Kornai Daniel, Jiao Xiyun, Ji Jiayi, Flouri Tomáš, Yang Ziheng
Department of Genetics, Evolution, and Environment, University College London, Gower Street, London WC1E 6BT, UK.
Department of Statistics and Data Science, China Southern University of Science and Technology, Shenzhen, Guangdong 518055, China.
Syst Biol. 2024 Nov 29;73(6):1015-1037. doi: 10.1093/sysbio/syae050.

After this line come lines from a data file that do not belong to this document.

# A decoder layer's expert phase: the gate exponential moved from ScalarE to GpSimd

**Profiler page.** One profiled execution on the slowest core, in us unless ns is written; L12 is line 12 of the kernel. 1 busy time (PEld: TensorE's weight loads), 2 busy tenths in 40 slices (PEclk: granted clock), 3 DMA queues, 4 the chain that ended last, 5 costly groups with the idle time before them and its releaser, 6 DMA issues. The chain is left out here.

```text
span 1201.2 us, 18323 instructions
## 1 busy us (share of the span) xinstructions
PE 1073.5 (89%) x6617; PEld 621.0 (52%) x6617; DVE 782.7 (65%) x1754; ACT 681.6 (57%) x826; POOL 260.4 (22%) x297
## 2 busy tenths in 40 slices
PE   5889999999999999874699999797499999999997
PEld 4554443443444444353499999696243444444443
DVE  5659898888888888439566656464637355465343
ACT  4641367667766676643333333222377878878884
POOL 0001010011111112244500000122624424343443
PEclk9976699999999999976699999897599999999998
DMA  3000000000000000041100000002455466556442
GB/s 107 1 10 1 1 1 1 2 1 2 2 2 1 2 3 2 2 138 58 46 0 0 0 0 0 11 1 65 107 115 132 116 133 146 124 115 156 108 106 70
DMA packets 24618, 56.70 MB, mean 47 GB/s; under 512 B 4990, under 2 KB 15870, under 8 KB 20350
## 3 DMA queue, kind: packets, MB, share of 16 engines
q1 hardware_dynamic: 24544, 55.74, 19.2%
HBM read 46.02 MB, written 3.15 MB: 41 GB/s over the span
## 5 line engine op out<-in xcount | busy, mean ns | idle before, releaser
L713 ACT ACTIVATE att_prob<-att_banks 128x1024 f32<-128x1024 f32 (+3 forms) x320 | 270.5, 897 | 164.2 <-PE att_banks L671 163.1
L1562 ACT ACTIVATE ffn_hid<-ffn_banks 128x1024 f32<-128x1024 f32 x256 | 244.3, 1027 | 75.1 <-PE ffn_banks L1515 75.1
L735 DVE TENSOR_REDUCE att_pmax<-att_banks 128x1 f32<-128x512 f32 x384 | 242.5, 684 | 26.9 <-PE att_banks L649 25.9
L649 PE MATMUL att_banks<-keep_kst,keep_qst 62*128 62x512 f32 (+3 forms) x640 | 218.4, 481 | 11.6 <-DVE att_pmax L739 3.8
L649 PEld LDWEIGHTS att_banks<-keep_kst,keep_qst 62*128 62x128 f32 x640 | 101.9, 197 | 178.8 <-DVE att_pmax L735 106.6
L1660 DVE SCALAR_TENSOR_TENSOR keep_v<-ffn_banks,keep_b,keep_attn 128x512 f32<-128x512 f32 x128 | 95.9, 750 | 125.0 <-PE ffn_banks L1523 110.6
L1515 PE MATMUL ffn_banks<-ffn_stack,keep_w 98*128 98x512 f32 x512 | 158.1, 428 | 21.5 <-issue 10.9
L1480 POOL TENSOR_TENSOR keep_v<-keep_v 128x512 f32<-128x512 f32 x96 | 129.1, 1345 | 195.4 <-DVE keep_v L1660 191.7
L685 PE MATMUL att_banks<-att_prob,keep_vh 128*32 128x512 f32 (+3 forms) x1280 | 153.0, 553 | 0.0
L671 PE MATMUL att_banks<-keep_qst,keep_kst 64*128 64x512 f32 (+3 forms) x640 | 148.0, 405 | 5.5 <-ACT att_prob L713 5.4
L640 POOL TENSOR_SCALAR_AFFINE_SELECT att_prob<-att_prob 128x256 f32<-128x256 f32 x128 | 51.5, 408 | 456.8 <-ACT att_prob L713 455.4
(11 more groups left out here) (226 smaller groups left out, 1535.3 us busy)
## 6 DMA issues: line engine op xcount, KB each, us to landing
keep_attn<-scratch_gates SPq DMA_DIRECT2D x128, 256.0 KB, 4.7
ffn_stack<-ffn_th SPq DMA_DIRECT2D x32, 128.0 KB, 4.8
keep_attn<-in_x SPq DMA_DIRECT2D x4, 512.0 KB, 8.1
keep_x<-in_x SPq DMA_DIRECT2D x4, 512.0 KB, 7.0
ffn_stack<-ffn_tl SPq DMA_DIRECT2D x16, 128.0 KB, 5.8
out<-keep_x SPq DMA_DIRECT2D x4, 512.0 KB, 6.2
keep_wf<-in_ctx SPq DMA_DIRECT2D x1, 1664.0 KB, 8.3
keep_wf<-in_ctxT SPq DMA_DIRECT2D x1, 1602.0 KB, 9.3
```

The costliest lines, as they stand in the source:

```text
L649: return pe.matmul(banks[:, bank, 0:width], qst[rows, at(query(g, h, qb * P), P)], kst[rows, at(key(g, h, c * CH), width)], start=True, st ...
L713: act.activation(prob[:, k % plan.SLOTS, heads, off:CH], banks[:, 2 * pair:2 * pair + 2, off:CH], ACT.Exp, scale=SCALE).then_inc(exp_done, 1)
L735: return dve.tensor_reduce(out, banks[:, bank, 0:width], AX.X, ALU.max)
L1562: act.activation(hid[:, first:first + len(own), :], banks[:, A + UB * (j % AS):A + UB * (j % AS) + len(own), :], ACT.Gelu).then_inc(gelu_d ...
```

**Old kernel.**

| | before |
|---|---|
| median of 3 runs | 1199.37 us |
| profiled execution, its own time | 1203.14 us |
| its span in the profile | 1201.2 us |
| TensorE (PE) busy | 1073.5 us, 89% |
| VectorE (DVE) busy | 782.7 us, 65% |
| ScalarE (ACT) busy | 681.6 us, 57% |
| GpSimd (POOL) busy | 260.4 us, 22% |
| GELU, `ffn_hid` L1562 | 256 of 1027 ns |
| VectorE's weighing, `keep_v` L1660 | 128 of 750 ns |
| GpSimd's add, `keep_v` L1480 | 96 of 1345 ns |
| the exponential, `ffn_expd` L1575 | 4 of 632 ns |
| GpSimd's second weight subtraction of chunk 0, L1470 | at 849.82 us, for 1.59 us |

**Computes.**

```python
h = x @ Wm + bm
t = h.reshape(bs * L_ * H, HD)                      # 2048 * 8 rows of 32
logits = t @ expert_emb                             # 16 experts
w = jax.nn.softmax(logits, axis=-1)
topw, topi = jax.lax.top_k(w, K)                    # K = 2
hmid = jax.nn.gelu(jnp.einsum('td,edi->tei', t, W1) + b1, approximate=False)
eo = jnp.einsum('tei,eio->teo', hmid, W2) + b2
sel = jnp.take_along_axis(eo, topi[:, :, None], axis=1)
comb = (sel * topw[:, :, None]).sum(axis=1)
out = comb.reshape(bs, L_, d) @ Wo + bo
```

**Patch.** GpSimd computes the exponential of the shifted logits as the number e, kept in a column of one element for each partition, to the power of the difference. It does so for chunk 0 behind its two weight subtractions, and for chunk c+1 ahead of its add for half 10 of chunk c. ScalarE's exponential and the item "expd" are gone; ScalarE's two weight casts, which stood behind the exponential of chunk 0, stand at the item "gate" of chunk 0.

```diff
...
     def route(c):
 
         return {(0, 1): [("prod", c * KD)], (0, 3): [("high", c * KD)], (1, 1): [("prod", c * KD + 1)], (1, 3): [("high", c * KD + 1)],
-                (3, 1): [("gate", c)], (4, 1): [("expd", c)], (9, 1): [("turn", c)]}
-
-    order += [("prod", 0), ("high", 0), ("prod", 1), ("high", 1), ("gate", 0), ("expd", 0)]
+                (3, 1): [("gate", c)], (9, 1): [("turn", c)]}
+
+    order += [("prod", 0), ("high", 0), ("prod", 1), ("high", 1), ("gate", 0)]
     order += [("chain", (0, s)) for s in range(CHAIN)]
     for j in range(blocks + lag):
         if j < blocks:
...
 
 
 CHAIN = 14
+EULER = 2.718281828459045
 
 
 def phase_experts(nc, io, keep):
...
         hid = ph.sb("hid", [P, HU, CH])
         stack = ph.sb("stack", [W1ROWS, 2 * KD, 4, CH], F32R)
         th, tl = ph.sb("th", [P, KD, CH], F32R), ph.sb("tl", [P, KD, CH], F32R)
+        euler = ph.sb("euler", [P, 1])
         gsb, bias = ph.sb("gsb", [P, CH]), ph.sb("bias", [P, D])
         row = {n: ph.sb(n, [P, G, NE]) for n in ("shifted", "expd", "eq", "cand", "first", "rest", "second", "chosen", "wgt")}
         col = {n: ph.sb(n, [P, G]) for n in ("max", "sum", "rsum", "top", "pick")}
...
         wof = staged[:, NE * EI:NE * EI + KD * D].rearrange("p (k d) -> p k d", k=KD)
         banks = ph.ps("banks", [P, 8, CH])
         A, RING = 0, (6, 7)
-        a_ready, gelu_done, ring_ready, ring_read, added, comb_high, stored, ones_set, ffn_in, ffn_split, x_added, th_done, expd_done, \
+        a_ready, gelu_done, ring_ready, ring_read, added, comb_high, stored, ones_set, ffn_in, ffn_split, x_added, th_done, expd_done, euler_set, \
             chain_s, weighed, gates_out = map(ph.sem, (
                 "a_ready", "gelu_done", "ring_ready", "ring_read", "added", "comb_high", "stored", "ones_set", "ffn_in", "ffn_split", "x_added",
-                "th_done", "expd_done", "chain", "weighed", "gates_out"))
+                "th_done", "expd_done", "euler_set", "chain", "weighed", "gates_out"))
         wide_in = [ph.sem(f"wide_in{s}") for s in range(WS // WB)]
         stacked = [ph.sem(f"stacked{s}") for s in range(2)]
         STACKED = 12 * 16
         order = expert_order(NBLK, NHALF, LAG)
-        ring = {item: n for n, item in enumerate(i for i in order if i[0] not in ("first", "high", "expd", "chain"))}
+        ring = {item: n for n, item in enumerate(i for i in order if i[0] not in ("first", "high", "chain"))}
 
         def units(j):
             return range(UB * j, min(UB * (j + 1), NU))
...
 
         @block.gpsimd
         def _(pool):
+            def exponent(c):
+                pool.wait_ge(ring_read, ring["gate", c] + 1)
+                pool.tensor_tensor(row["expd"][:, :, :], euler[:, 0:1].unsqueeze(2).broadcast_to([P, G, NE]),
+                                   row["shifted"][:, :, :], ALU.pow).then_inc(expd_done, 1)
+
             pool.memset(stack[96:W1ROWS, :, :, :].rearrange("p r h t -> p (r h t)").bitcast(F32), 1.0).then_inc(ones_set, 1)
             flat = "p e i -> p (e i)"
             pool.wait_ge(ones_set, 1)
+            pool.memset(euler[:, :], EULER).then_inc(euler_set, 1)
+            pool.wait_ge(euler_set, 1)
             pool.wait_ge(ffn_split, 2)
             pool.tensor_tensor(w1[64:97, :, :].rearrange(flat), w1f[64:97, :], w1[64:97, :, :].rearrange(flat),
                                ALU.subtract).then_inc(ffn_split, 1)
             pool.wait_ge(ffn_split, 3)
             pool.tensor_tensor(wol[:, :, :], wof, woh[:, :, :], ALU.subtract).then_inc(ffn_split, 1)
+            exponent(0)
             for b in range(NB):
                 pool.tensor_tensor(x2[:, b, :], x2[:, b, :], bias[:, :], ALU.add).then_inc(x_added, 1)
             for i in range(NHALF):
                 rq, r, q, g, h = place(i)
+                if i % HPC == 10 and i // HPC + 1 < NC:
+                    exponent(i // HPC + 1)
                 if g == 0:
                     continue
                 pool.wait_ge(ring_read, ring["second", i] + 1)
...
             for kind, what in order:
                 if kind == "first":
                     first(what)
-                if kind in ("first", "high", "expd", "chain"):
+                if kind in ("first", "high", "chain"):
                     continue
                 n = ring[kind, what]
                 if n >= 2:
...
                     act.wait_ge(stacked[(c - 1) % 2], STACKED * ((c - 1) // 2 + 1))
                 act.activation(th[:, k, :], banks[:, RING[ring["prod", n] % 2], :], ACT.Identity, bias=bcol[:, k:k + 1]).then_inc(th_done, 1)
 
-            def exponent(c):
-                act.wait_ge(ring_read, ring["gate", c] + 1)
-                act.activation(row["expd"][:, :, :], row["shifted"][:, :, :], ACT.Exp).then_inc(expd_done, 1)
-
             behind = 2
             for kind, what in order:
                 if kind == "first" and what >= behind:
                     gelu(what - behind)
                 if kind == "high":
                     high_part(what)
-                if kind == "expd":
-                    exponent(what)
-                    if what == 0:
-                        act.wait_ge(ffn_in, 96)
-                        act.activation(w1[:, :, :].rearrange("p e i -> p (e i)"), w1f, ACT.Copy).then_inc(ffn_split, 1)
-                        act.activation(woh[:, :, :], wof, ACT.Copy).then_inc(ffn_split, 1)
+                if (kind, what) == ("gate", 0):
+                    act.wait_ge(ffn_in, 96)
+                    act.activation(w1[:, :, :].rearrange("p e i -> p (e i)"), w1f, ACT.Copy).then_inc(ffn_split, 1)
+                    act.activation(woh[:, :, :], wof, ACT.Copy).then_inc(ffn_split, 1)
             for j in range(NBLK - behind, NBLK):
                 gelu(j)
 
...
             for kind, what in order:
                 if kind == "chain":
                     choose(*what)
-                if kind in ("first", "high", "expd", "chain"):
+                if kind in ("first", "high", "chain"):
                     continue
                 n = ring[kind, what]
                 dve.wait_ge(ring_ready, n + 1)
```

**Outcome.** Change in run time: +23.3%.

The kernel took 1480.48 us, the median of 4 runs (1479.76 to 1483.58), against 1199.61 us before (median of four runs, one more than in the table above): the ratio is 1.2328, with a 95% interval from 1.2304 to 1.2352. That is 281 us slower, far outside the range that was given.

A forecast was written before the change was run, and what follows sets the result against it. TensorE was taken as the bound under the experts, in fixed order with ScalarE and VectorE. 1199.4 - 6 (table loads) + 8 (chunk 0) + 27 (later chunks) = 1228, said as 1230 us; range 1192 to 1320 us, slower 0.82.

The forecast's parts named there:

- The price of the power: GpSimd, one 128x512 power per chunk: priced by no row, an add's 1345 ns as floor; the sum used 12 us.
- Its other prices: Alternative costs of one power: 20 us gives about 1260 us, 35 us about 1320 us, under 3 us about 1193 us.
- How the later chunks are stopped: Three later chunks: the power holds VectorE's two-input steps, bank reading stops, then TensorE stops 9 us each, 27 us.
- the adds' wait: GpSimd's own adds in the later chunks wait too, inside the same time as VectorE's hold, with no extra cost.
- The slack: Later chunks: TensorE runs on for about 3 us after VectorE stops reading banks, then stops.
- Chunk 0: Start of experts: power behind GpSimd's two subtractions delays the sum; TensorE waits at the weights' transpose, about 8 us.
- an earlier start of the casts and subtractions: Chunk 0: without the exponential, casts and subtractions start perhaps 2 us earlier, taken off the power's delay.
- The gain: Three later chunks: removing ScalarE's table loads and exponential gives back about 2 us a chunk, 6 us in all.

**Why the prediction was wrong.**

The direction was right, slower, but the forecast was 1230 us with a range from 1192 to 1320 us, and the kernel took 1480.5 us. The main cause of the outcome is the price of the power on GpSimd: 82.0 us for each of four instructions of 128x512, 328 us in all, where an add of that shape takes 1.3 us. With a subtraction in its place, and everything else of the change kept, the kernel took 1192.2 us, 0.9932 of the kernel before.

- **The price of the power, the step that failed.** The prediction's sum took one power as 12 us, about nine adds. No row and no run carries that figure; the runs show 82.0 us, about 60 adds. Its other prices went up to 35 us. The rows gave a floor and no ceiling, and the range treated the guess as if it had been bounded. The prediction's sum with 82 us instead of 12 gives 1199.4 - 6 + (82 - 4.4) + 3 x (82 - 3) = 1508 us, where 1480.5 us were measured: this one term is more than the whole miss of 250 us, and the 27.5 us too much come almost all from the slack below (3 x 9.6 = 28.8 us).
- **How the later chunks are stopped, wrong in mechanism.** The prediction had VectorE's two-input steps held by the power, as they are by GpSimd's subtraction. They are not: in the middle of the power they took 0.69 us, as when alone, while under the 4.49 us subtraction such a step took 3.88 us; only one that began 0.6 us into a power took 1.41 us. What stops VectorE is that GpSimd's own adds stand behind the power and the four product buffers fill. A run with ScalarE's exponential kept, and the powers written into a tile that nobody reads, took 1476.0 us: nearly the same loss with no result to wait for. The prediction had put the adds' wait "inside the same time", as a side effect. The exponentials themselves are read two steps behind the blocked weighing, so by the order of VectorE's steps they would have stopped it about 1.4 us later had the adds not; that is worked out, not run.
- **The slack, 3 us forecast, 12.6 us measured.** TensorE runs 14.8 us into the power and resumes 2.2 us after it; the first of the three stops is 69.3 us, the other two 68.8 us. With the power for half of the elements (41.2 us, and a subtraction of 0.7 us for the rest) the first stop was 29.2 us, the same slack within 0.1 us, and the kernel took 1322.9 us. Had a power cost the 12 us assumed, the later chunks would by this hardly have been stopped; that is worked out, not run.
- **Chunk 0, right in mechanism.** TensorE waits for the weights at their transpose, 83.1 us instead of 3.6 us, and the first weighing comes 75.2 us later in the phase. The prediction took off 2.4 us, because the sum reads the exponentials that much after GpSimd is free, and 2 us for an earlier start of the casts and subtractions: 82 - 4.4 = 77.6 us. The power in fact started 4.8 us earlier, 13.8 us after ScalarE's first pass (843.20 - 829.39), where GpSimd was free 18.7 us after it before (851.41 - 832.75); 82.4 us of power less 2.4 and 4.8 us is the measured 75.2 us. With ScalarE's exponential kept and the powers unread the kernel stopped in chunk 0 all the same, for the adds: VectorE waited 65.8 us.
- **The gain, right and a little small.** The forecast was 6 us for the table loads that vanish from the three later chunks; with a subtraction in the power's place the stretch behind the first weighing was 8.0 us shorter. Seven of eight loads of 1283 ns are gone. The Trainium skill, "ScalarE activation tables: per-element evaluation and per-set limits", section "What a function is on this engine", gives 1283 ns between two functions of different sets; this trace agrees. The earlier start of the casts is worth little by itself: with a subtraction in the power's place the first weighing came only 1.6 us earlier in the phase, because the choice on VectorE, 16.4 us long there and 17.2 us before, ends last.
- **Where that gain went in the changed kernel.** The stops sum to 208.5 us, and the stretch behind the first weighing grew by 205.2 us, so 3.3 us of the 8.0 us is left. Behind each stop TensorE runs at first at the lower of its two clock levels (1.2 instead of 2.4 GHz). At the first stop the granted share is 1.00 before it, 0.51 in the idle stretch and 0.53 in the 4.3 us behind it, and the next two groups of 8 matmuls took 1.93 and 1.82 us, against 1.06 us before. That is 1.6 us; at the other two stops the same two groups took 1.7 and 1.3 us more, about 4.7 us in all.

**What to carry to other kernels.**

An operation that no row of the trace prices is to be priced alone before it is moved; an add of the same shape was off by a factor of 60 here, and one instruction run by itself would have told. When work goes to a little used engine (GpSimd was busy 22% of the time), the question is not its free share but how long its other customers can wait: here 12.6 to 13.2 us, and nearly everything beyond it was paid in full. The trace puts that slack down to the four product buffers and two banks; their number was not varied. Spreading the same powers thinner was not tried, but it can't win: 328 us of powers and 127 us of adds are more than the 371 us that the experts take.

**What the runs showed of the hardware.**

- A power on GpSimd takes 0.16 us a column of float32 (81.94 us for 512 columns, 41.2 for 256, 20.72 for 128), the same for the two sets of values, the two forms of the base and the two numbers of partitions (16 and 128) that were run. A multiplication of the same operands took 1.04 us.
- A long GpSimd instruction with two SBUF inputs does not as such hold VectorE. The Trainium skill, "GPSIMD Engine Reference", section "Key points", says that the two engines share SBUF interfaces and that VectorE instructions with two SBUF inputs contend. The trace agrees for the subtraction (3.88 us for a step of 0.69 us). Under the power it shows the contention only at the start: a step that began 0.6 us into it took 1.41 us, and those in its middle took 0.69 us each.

The multispecies coalescent (MSC) model accommodates genealogical fluctuations across the genome and provides a natural framework for comparative analysis of genomic sequence data from closely related species to infer the history of species divergence and gene flow. Given a set of populations, hypotheses of species delimitation (and species phylogeny) may be formulated as instances of MSC models (e.g., MSC for 1 species versus MSC for 2 species) and compared using Bayesian model selection. This approach, implemented in the program bpp, has been found to be prone to over-splitting. Alternatively, heuristic criteria based on population parameters (such as population split times, population sizes, and migration rates) estimated from genomic data may be used to delimit species. Here, we develop hierarchical merge and split algorithms for heuristic species delimitation based on the genealogical divergence index (gdi) and implement them in a Python pipeline called hhsd. We characterize the behavior of the gdi under a few simple scenarios of gene flow. We apply the new approaches to a dataset simulated under a model of isolation by distance as well as 3 empirical datasets. Our tests suggest that the new approaches produced sensible results and were less prone to oversplitting. We discuss possible strategies for accommodating paraphyletic species in the hierarchical algorithm, as well as the challenges of species delimitation based on heuristic criteria.
多物种合并(MSC)模型考虑了全基因组的谱系波动,并为比较分析来自近缘物种的基因组序列数据以推断物种分化历史和基因流提供了一个自然框架。给定一组种群,物种界定(以及物种系统发育)的假设可以被表述为MSC模型的实例(例如,1个物种的MSC与2个物种的MSC),并使用贝叶斯模型选择进行比较。在程序bpp中实现的这种方法已被发现容易过度划分。或者,可以使用基于从基因组数据估计的种群参数(如种群分裂时间、种群大小和迁移率)的启发式标准来界定物种。在这里,我们基于谱系分化指数(gdi)开发了用于启发式物种界定的分层合并和分裂算法,并在一个名为hhsd的Python管道中实现了它们。我们在一些简单的基因流场景下刻画了gdi的行为。我们将新方法应用于在距离隔离模型下模拟的一个数据集以及3个实证数据集。我们的测试表明,新方法产生了合理的结果,并且不太容易过度划分。我们讨论了在分层算法中容纳并系物种的可能策略,以及基于启发式标准进行物种界定的挑战。